Marie was on the sofa, waiting, a bundle of anxiety. Upon disbelieving first glance, she gasped and launched herself at me, hugging me briefly, then searching me with her eyes, frantic, for what? A missing ear?
I wanted the first question out of her mouth to be, “Are you okay?”
“What does he want?” she heaved. My stomach dropped. There it was: she trusted no one. Not even her own daughter. She was terrified I would expose her to them.
Of course, I already had my story ready. Louis had only wanted a chance to convince me of his love, I said, shrugging.
Did she buy it? Well, she definitely wanted to make sure I didn’t believe him. So yes, she did, maybe because it was true—that had been one of his goals.
When I think back to that tipping point in Corsica, Louis had said he needed two things from me. He had stated the first: getting his brother freed. The second had never been said because I let him believe, through our sensual language, that he’d got it, that he would always have it—my love.
And in the end, I’d refused him his demand in the only way I knew he would accept, by wounding him. It helped that he could justify letting me go for his brother’s freedom.
The regret ate at me. Had I done the right thing telling him his love lacked? Had I sabotaged any hope for us? Was there another way . . . and I just didn’t see it? No. No, I couldn’t turn into that kind of person. I had to protect myself by fighting for more, not begging for it or accepting less.
So if I’d done the right thing, for myself, why did I feel so helpless, sleepless, still marooned on his island, hoping for rescue?
I tried to focus on what mattered the most: Marie’s salvation.
• • •
Three weeks had passed since Louis let me go; it was just two days before Georges Messette’s arraignment. I had every reason to believe Louis made up the stuff about Marie planting evidence. But here’s the thing: Louis hadn’t asked me to get her to drop the charges for his benefit, or even for his brother’s, not really. Sitting at that table, staring at me with sympathy in his eyes, he had asked for me.
Had
Marie, grown tired of fighting a losing battle, stepped up the ante? Had she crossed a line because her own daughter, the one she’d given up to protect from a criminal, had gone and fallen in love with one?
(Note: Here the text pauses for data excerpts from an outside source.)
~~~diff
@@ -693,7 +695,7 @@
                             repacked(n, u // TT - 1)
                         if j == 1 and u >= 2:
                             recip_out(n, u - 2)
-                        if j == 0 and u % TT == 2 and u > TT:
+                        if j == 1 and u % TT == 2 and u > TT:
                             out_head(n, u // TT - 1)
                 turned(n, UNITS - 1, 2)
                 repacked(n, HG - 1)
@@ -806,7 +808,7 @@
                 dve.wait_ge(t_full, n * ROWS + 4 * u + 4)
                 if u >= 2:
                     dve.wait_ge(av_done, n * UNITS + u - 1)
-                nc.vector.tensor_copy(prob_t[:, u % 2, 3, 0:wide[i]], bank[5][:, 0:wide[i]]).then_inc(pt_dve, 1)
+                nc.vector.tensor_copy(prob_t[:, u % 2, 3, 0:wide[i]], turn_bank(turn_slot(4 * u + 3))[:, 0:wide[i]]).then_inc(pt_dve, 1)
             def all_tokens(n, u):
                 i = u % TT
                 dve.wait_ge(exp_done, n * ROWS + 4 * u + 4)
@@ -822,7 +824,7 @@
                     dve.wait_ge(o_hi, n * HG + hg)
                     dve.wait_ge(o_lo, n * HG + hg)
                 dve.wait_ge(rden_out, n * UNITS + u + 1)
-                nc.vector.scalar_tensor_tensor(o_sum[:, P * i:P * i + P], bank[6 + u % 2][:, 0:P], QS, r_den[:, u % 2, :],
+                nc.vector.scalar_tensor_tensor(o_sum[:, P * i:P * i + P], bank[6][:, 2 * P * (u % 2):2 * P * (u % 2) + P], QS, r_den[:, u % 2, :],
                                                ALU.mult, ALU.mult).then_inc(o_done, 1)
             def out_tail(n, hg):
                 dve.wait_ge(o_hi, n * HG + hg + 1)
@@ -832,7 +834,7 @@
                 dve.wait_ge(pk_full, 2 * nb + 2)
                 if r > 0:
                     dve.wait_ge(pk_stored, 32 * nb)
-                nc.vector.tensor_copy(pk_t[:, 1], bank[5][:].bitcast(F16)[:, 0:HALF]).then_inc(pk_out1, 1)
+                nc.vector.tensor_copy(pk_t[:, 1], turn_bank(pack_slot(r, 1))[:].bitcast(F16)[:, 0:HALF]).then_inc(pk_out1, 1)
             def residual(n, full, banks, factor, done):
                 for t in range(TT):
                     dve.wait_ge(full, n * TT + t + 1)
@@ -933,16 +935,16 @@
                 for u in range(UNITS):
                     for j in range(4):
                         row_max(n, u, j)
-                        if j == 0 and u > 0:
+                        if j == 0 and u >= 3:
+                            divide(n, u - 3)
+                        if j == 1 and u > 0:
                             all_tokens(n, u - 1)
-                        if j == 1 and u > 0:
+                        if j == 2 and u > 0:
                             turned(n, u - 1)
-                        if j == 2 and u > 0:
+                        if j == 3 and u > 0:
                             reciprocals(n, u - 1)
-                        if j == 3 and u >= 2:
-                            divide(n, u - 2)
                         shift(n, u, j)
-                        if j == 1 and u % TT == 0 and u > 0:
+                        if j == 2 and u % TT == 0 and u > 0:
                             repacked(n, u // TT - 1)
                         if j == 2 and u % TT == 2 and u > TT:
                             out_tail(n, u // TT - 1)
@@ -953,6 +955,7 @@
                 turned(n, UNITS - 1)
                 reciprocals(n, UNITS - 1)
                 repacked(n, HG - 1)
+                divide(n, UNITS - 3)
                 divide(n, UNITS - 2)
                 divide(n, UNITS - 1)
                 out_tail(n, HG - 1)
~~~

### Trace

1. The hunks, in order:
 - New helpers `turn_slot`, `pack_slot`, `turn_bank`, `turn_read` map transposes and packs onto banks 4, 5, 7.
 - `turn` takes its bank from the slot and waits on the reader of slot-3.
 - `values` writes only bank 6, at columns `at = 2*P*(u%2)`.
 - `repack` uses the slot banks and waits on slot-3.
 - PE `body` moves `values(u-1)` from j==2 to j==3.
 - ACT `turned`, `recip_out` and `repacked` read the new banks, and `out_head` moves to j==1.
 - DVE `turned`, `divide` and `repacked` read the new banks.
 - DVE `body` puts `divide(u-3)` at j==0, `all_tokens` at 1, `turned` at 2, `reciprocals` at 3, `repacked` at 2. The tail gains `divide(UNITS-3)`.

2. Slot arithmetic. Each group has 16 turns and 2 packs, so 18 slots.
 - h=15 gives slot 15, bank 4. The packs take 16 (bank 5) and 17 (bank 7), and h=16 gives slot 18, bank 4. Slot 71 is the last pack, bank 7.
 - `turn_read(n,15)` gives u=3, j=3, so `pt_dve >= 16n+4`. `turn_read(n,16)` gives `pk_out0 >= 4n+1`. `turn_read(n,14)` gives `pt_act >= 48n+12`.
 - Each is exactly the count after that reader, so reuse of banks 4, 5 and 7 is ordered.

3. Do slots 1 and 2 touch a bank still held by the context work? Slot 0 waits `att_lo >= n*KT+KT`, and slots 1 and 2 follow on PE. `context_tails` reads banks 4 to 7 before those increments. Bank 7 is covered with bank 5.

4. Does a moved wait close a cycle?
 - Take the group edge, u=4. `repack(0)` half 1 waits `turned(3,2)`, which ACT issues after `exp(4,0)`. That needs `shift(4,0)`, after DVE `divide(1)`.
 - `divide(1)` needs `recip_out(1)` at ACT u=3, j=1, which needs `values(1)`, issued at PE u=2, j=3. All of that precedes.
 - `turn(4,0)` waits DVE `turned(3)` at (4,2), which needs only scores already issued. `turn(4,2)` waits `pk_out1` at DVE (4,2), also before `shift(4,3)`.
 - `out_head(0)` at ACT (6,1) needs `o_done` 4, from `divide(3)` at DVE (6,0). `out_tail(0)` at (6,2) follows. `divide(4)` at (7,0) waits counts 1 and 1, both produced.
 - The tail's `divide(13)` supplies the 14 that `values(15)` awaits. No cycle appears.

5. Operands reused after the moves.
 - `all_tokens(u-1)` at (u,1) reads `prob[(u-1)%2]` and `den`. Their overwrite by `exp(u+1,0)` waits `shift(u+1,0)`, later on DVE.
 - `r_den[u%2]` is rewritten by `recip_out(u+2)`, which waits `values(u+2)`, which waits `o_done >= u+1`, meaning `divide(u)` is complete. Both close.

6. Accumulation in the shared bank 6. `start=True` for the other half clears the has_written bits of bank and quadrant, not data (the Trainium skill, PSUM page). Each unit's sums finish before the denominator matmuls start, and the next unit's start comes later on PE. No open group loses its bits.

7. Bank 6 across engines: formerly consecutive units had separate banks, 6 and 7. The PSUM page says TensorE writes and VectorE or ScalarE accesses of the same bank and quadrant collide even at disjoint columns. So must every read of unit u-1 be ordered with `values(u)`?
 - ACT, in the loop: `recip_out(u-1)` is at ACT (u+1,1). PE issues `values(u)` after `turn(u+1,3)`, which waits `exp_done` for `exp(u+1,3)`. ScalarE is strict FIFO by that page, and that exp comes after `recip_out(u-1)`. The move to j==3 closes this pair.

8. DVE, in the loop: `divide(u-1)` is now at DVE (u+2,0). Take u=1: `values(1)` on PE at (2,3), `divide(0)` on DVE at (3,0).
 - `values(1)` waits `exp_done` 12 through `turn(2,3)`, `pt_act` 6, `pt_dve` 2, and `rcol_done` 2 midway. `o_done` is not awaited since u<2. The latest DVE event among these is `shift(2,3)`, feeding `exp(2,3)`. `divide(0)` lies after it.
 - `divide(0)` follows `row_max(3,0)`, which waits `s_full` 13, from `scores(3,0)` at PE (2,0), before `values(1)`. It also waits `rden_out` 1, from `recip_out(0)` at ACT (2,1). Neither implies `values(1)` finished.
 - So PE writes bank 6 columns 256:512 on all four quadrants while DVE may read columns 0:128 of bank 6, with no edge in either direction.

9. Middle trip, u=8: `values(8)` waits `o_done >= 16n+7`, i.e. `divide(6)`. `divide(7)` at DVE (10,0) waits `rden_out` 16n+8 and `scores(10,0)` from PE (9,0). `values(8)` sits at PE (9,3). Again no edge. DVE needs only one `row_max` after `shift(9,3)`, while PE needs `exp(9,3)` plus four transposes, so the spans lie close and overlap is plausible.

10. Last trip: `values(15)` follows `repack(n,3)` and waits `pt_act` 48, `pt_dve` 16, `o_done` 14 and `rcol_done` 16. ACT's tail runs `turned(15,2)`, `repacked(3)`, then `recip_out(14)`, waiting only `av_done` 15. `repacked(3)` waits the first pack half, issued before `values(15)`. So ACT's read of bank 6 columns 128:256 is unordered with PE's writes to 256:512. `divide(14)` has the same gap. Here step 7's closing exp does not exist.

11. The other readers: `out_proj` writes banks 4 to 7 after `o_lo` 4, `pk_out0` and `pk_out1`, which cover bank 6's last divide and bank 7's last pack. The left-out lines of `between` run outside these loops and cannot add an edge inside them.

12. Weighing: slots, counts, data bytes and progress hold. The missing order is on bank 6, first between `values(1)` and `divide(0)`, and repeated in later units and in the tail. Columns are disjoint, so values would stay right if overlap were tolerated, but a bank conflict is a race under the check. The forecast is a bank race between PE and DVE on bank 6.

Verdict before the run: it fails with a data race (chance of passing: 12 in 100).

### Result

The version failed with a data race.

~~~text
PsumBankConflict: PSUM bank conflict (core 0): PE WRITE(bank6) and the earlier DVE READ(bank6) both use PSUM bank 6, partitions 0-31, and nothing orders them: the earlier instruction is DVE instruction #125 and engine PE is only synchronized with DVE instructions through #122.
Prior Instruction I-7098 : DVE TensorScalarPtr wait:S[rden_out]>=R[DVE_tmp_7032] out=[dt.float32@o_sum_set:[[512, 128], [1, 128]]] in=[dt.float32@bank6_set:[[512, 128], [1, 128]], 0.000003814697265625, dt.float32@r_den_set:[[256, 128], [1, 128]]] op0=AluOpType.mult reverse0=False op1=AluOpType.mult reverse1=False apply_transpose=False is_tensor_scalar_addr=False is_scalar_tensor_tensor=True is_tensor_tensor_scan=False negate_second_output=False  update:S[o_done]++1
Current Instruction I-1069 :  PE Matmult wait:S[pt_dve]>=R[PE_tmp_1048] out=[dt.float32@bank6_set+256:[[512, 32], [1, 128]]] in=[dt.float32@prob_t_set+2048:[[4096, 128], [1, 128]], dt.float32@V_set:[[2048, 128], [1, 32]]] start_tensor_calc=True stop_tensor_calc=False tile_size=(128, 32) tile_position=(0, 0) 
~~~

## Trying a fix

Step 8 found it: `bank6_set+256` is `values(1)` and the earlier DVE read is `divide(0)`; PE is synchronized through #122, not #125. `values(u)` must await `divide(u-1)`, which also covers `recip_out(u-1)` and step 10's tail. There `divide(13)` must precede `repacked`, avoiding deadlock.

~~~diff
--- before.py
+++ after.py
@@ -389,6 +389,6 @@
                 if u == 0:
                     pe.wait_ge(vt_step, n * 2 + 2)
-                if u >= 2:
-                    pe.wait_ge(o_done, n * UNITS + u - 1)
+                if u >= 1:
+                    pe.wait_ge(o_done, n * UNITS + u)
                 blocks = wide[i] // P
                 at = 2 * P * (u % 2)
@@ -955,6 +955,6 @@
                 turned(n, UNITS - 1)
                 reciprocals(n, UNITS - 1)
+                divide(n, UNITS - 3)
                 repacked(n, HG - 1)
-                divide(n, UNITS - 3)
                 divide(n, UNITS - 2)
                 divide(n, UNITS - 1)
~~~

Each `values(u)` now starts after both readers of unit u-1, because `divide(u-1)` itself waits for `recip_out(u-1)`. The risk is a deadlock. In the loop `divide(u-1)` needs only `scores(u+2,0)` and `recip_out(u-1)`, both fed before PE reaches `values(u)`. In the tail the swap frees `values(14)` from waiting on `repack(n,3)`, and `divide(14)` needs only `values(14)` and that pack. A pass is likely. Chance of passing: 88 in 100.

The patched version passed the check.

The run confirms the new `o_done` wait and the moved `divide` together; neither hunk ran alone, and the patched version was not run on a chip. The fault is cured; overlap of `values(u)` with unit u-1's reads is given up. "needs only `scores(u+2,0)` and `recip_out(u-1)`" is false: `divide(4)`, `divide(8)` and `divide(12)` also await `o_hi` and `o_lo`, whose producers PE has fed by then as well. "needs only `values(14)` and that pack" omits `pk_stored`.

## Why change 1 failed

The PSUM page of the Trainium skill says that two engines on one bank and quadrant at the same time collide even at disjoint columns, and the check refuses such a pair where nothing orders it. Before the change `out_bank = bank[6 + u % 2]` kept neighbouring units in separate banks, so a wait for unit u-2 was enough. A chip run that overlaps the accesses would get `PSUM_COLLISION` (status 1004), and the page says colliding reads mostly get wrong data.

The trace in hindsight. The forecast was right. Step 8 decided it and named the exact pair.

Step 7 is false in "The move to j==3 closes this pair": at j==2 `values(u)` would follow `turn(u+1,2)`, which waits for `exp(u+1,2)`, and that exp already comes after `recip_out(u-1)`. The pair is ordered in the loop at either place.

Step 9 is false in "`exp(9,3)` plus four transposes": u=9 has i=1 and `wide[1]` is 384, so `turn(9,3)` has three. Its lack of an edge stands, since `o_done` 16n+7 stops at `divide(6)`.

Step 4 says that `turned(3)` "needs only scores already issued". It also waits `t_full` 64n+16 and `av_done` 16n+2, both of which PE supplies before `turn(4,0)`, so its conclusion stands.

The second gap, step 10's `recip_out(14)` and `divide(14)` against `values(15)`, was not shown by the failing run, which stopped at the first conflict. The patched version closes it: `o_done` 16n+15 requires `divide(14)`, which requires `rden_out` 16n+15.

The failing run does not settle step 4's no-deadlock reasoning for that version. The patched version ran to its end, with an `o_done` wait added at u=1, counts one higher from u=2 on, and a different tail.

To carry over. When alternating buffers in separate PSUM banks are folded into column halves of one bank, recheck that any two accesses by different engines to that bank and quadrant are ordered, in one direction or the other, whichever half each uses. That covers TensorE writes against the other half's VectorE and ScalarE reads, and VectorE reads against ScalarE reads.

And if so, if she had dipped her toes into the inferno to support her cause, was it too late to save her?
The minute I got back from Corsica, I stuck close to Marie. I told Sylvie I was taking time off to free up my days. (She didn’t ask questions, perhaps grateful for me having kept the assault secret.) Marie was pleased as punch I was her new sidekick, because we loved each other, and it also meant I was at the station with her, safe. She gave me small jobs around her office, namely the ongoing organizing, and I worked on my French and my food blog the rest of the time.